Ruth grew up in Kentish Town, North London and her childhood home was not a happy one. Her father had died when she was five, and by the time Ruth was 17, her mother was on her third marriage. The new husband had already molested his own children, and soon Ruth found herself having to fight off unwanted approaches.
Before she had even turned 18, Ruth ran away from home. She went to live in Bournemouth, where she soon met a dashing young sailor who worked on a submarine, the HMS Tempest. They fell in love, married and Ruth found herself with a little baby girl. It seemed like her life had turned a corner.
But there was a superstition among Navy wives that if the wife saw a submarine going out, it would spell bad news for her husband. Ruth ignored the old wives’ tale, and waved her husband off as he departed for the Mediterranean.
It wasn’t the only bad omen. On Friday 13 February 1942, the Tempest was patrolling the Gulf of Taranto when she was hit by a depth charge fired by the Italian destroyer Circe. With her battery tanks burst, the submarine began to fill with Chlorine gas and was forced to surface. The Italians fired on her, and the Tempest sank to the bottom of the ocean. Only one in three British sailors survived the incident.
When Ruth learned that her husband had perished in the attack, she was devastated. She felt like she was poised on the edge of a nervous breakdown, but rather than give in to it she decided to fight back. ‘I’m going to have a go at Hitler too,’ she announced, taking herself down to the nearest recruiting office.
Ruth’s preference was to join the Women’s Royal Naval Service in memory of her husband, but when they told her they had no position for her, she signed up with the WAAFs, the women’s equivalent of the Air Force, instead. She was assigned to Balloon Command and soon found herself travelling all over the country.
During one posting in London, Ruth met a handsome young American man, who told her he was going to marry her. She replied that she wasn’t ready to marry again, but when the GI proved persistent, Ruth’s mother convinced her to accept him – he was a good man and very fond of Ruth’s young daughter. In November 1943, Ruth was walking down the aisle for the second time.
When D-Day came around the following June, Ruth’s second husband was sent over to Europe. She waited anxiously for news, and was relieved to hear that he had survived the initial invasion. When he returned to Britain on leave, the couple conceived a child, but Ruth’s husband was soon sent back to Germany. Before long, she received notice that he had died there.
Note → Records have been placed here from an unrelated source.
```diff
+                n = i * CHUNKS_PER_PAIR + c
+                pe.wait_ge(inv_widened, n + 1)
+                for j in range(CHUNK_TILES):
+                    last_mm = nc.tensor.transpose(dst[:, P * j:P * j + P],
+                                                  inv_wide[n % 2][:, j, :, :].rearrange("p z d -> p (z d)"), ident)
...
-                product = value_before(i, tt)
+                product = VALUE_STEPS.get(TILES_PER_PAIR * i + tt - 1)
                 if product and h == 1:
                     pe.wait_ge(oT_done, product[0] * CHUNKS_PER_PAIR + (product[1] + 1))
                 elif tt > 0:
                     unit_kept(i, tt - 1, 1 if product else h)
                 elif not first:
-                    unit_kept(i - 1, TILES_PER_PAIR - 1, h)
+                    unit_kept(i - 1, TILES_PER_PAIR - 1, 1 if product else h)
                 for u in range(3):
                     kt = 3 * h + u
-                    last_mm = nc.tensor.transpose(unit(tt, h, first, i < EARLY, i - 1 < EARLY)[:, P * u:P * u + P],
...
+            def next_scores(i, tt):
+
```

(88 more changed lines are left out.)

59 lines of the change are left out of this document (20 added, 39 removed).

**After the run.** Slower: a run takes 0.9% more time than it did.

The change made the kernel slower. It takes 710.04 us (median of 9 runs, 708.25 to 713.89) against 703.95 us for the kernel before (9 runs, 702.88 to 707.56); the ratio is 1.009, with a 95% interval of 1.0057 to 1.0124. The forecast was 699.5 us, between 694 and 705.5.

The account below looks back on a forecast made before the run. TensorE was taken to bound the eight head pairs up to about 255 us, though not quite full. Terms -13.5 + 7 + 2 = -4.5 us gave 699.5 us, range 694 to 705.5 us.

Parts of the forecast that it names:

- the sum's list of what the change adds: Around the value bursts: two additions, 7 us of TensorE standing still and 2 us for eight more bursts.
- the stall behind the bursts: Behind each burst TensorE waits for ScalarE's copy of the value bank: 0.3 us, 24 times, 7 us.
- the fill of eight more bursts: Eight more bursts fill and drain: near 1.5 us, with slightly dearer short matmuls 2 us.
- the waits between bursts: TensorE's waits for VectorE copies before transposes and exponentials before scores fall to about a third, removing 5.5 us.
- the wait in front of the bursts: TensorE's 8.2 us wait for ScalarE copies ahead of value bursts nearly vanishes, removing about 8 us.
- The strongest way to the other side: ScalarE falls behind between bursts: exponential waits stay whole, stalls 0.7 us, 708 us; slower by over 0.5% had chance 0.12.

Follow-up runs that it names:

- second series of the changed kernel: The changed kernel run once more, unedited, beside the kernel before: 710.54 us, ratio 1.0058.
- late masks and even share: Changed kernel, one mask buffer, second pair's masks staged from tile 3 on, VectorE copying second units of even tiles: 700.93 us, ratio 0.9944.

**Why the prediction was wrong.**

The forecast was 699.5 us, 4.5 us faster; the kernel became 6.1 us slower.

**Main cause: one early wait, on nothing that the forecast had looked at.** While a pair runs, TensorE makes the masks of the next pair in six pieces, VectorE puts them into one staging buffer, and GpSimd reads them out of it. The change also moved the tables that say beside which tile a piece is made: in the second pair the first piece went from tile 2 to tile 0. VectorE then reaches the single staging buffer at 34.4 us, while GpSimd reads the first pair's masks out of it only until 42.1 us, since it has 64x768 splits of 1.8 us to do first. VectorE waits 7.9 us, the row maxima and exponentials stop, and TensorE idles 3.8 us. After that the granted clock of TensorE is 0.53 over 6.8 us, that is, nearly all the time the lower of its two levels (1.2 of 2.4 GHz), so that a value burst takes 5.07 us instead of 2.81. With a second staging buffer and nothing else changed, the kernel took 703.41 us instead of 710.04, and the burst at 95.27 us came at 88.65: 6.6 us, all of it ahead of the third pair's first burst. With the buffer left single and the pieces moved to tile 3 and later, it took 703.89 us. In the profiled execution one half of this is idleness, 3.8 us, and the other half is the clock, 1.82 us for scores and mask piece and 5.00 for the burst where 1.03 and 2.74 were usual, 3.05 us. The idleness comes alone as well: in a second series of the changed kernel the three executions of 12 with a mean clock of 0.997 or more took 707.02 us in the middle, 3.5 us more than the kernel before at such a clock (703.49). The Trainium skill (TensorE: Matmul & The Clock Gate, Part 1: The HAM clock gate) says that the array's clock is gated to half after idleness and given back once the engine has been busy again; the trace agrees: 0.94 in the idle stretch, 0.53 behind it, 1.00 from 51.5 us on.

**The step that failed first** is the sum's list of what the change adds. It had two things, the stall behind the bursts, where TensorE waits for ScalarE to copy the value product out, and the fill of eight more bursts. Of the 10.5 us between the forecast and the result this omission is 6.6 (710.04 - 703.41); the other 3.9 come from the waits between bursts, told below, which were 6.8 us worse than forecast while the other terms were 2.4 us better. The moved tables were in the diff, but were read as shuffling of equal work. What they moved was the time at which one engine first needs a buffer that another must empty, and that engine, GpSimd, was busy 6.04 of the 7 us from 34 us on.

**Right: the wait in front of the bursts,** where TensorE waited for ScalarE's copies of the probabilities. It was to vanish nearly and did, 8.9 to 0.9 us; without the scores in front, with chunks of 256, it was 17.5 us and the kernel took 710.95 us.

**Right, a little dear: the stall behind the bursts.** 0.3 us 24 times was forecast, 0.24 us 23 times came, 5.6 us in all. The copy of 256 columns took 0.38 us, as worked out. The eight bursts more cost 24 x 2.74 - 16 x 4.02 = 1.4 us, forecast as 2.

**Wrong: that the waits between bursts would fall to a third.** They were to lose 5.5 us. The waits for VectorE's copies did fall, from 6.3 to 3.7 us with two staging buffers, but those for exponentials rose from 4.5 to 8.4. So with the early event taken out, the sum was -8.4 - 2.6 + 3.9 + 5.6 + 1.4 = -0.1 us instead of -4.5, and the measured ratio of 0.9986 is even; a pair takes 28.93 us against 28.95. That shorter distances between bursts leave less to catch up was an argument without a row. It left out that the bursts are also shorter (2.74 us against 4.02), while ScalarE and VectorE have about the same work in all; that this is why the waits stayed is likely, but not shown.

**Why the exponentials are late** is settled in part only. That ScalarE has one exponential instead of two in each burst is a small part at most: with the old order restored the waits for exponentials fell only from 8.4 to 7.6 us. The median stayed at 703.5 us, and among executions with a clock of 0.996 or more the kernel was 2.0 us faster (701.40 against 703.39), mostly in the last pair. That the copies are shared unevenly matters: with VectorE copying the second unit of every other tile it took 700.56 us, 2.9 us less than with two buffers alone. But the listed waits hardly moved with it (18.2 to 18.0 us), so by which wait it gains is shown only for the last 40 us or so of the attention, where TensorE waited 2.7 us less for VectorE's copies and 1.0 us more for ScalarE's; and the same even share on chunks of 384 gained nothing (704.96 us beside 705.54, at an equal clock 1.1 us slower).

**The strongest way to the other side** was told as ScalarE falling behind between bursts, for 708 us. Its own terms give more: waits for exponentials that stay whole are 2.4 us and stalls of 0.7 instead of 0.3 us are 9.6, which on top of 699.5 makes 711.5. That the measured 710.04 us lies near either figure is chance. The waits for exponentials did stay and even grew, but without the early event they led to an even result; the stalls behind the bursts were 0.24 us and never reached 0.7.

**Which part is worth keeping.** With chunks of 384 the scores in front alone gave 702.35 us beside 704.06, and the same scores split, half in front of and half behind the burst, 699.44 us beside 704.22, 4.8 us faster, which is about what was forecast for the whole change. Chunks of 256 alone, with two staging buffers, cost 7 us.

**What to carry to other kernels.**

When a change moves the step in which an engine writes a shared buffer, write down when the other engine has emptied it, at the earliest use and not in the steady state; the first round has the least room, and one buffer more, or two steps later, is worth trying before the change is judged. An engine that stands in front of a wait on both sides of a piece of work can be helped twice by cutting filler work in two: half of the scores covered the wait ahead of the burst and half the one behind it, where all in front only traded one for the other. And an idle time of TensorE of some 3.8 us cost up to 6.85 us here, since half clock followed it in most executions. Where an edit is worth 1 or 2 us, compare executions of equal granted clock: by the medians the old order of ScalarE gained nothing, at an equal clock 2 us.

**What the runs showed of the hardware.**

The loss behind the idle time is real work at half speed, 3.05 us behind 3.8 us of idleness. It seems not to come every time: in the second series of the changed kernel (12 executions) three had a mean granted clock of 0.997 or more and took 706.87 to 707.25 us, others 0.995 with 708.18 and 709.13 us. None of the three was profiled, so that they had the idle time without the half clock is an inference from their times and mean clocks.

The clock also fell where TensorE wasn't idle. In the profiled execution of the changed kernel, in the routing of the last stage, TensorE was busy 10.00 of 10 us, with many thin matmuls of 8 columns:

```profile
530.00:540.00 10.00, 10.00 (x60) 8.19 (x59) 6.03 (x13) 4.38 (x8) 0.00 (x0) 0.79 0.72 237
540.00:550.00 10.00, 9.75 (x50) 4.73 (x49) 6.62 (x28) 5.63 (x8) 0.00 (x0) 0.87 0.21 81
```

Heartbroken by a second bereavement, Ruth didn’t know what to do with herself and her children. But when her American in-laws began writing to her, and suggesting she come over to the States, she decided that a new life in the new world was worth a shot. ‘I had nothing in England except my children,’ she told us. ‘So I thought, well why not?’
Ruth crossed the Atlantic on the SS Argentina, the very first vessel to offer official passage to war brides. She travelled to Rio Grande City in Texas, a desolate place just north of the Mexican border. ‘I thought I’d come to the end of the earth,’ she recalls wistfully. ‘It was like the last place God ever made, and he forgot to finish it.’
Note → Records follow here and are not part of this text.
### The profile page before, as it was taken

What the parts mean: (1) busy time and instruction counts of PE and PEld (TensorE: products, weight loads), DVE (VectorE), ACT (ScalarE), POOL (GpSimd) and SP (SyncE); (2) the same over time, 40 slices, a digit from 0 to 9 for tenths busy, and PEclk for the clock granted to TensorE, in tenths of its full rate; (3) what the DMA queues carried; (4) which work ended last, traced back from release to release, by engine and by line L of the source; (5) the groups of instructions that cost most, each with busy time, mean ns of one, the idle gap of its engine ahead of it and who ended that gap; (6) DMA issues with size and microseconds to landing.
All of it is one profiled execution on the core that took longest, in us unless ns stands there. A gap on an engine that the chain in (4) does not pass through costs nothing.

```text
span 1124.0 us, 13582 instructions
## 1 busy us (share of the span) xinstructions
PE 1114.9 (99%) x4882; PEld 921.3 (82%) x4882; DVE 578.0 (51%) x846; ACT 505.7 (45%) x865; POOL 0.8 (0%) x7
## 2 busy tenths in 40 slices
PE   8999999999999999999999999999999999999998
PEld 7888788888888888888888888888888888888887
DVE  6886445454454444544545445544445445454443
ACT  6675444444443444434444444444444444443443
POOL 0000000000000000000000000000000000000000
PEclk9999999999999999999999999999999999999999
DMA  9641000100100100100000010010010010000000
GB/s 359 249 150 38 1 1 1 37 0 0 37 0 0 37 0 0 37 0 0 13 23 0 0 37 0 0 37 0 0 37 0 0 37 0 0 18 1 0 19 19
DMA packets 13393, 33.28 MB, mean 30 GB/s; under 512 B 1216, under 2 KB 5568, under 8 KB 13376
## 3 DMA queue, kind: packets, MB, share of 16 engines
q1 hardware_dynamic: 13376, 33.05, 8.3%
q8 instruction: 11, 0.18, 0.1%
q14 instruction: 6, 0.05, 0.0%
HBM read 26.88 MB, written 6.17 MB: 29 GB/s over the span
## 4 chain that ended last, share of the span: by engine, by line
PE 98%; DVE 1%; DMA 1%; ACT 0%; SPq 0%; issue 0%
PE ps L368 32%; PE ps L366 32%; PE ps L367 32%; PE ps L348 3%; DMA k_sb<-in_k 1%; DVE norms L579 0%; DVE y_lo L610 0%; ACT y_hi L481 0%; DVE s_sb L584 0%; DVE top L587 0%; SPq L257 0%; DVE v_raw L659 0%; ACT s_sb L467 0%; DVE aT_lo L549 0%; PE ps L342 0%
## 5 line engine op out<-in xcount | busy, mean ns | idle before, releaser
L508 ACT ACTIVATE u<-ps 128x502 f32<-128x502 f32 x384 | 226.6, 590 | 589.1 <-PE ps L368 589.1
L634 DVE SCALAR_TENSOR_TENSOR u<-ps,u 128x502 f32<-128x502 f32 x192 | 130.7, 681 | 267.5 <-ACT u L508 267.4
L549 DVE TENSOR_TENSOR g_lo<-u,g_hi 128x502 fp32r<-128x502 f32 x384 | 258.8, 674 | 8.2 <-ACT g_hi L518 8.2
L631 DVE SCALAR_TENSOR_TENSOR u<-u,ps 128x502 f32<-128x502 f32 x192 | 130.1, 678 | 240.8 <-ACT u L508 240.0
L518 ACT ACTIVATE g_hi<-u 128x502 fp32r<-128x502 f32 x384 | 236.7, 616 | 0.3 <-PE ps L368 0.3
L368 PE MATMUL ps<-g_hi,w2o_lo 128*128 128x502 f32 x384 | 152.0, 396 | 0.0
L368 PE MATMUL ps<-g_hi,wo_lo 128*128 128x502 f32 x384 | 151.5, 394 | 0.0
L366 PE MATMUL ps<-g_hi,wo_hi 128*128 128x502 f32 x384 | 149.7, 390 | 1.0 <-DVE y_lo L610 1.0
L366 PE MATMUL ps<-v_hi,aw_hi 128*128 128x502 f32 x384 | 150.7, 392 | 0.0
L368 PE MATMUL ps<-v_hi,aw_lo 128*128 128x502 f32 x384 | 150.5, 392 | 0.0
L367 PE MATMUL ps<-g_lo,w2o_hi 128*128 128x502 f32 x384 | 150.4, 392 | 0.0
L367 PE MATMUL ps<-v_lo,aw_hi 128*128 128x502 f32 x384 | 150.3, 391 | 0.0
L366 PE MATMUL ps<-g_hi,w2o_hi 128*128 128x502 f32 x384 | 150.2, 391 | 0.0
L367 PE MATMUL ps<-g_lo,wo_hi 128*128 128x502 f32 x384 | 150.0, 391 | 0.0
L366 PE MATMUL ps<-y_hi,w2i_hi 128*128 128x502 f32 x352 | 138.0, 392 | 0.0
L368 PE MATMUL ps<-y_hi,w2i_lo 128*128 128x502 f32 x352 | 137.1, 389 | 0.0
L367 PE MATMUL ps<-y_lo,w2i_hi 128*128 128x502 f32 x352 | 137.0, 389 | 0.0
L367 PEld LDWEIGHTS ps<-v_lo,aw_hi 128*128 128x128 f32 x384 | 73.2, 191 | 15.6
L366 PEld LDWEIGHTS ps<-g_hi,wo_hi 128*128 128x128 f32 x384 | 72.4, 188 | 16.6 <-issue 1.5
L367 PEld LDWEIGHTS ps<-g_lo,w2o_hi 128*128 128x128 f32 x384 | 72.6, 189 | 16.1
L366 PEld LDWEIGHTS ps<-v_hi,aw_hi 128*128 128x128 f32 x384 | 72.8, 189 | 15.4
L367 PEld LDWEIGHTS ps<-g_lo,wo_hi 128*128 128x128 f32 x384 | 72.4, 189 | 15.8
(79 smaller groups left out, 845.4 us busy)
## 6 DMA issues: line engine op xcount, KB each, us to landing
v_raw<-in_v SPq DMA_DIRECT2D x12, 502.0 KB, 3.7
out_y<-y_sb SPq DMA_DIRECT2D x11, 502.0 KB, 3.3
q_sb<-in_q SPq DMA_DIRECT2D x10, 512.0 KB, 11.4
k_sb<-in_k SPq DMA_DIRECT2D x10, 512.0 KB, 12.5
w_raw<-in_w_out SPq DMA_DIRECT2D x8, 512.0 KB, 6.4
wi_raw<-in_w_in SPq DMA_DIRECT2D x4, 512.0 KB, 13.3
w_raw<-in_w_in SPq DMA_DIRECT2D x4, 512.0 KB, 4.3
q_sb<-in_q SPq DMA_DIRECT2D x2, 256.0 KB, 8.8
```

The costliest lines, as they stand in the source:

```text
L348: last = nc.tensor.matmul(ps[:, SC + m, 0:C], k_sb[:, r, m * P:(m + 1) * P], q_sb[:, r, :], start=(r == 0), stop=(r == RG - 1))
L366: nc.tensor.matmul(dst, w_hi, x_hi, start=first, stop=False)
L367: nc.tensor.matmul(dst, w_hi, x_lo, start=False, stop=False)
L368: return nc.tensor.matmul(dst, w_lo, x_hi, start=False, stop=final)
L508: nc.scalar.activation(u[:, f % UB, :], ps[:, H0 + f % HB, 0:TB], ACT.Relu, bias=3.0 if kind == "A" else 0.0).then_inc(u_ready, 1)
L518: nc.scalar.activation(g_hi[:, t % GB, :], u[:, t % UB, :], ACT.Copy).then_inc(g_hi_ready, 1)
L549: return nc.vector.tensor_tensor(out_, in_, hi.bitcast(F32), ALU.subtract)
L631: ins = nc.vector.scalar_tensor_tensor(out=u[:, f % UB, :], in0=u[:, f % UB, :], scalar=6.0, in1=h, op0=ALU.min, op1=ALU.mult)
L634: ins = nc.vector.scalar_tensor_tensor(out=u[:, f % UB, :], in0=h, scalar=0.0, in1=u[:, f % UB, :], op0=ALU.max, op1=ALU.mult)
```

Ruth found her in-laws were kind to her, at least at first. But when she began to move on from the loss of her husband, things deteriorated between her and the family. ‘They thought I should be sitting at home crying for their son,’ she recalls. ‘Well, I’d lost two husbands now – I said I can’t do that again.’
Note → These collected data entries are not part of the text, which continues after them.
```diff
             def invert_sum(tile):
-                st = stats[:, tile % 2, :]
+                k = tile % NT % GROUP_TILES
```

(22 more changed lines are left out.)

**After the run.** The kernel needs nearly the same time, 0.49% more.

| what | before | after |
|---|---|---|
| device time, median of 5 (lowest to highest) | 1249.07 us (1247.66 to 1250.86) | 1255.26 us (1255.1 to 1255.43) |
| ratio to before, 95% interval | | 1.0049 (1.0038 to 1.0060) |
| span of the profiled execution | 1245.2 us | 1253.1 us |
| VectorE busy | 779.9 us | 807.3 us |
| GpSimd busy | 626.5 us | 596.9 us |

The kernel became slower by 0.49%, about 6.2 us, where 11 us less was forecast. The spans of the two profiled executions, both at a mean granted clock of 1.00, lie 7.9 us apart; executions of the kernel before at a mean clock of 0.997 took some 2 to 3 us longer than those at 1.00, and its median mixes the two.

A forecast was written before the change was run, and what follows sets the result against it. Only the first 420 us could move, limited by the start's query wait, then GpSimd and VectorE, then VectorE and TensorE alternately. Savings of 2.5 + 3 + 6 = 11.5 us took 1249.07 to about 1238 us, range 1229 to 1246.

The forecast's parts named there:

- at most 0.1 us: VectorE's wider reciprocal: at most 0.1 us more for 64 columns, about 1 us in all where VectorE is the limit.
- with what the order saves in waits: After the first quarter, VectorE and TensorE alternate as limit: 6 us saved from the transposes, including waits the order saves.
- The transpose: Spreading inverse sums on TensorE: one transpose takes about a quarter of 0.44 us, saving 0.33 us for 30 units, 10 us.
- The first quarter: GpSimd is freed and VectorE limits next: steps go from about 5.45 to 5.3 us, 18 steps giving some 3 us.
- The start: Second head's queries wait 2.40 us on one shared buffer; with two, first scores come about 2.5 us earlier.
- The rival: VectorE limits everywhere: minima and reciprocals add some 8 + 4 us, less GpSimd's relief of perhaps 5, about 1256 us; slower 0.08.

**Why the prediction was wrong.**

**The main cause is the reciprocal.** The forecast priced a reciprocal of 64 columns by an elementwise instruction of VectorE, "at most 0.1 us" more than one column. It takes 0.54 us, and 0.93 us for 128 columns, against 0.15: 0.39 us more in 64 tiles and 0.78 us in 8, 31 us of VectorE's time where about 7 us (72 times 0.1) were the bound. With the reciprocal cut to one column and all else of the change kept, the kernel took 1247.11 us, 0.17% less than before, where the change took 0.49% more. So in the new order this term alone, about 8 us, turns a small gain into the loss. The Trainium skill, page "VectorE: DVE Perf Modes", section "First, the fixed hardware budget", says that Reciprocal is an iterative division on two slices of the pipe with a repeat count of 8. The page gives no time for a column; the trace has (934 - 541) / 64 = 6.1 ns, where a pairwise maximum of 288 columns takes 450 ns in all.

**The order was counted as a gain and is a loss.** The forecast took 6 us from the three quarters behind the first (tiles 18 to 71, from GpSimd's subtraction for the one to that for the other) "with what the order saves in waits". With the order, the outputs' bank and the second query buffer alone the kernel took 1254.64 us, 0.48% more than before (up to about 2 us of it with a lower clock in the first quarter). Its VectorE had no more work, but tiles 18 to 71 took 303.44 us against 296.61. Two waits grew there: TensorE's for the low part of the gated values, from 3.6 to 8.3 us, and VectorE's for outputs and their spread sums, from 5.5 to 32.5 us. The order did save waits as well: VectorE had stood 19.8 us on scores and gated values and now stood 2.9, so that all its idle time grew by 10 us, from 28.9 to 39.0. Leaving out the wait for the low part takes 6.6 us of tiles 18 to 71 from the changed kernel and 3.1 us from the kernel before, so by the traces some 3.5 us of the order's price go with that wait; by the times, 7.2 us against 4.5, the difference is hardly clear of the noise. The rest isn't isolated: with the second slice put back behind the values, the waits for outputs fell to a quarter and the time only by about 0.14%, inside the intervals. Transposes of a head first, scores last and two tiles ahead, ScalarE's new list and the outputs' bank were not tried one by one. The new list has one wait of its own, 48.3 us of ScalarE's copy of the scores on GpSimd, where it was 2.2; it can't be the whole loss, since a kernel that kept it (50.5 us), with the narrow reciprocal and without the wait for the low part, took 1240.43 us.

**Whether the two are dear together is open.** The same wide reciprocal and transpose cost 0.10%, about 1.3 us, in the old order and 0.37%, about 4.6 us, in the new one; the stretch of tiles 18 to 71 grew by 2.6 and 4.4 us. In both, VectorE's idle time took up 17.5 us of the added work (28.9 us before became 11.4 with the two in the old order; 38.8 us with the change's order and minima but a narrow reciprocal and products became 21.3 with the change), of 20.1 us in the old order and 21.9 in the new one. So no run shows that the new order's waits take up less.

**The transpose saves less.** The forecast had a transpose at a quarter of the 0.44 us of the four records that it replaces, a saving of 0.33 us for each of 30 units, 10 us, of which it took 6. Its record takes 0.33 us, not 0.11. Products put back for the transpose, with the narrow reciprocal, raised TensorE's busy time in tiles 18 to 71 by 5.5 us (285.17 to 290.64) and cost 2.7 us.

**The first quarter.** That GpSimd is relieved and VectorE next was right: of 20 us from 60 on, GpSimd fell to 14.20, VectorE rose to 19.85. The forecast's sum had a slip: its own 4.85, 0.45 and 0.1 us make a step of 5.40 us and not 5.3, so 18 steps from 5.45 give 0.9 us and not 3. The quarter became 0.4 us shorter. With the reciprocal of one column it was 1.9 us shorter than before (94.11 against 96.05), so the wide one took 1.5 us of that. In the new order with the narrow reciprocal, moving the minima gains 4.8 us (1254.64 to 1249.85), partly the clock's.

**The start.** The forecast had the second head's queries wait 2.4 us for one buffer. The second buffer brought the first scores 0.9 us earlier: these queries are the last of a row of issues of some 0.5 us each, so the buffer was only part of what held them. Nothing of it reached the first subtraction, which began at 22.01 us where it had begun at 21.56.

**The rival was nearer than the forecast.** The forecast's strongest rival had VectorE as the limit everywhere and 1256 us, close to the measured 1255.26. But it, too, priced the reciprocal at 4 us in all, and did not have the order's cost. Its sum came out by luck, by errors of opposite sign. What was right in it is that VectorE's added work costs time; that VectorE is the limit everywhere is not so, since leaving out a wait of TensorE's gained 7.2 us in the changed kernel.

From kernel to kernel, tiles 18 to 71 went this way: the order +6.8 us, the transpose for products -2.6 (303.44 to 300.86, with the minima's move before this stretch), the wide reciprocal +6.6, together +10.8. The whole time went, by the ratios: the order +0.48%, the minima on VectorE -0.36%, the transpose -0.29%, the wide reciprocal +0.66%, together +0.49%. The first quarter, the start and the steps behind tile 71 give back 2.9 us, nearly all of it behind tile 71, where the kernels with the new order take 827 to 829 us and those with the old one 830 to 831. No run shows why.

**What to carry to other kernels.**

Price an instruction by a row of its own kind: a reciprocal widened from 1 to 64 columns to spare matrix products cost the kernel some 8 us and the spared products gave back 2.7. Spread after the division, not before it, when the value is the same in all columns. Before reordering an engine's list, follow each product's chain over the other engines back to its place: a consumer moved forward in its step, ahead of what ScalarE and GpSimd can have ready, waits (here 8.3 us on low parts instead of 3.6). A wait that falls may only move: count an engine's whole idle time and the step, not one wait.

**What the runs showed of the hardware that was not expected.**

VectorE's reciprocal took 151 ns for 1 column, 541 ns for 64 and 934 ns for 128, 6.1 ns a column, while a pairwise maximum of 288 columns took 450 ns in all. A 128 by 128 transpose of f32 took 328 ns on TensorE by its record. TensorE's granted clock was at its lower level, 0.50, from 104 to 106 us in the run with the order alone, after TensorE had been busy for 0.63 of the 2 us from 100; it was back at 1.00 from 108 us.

In 1947 Ruth met a disabled veteran in a bar, and they got talking. He had served as a radio operator in the Air Force and survived three plane crashes during the war, leaving him badly crippled. When they met he was playing the piano, and he berated Ruth angrily for putting a coin in the Juke Box while he was playing. But the two of them got talking and soon Ruth had fallen in love for a third time. Within a year, the couple had married, and Ruth once again hoped she had found her happily ever after.
But it wasn’t to be. Less than five years into her marriage, Ruth’s third husband died, leaving her widowed yet again – this time for good.
Now 90, she still lives at the ‘end of the earth’ in Rio Grande City, although these days it’s more of a metropolis than a desert.
Despite all that has happened to Ruth, she considers herself fortunate – she has four wonderful daughters who mean the world to her. And she hasn’t lost her sense of humour either. In the retirement home where she now lives she recently met a US Marine. ‘Well I’ve already married the navy, the army and the air force,’ she told him, ‘and I’ve been looking for a marine!’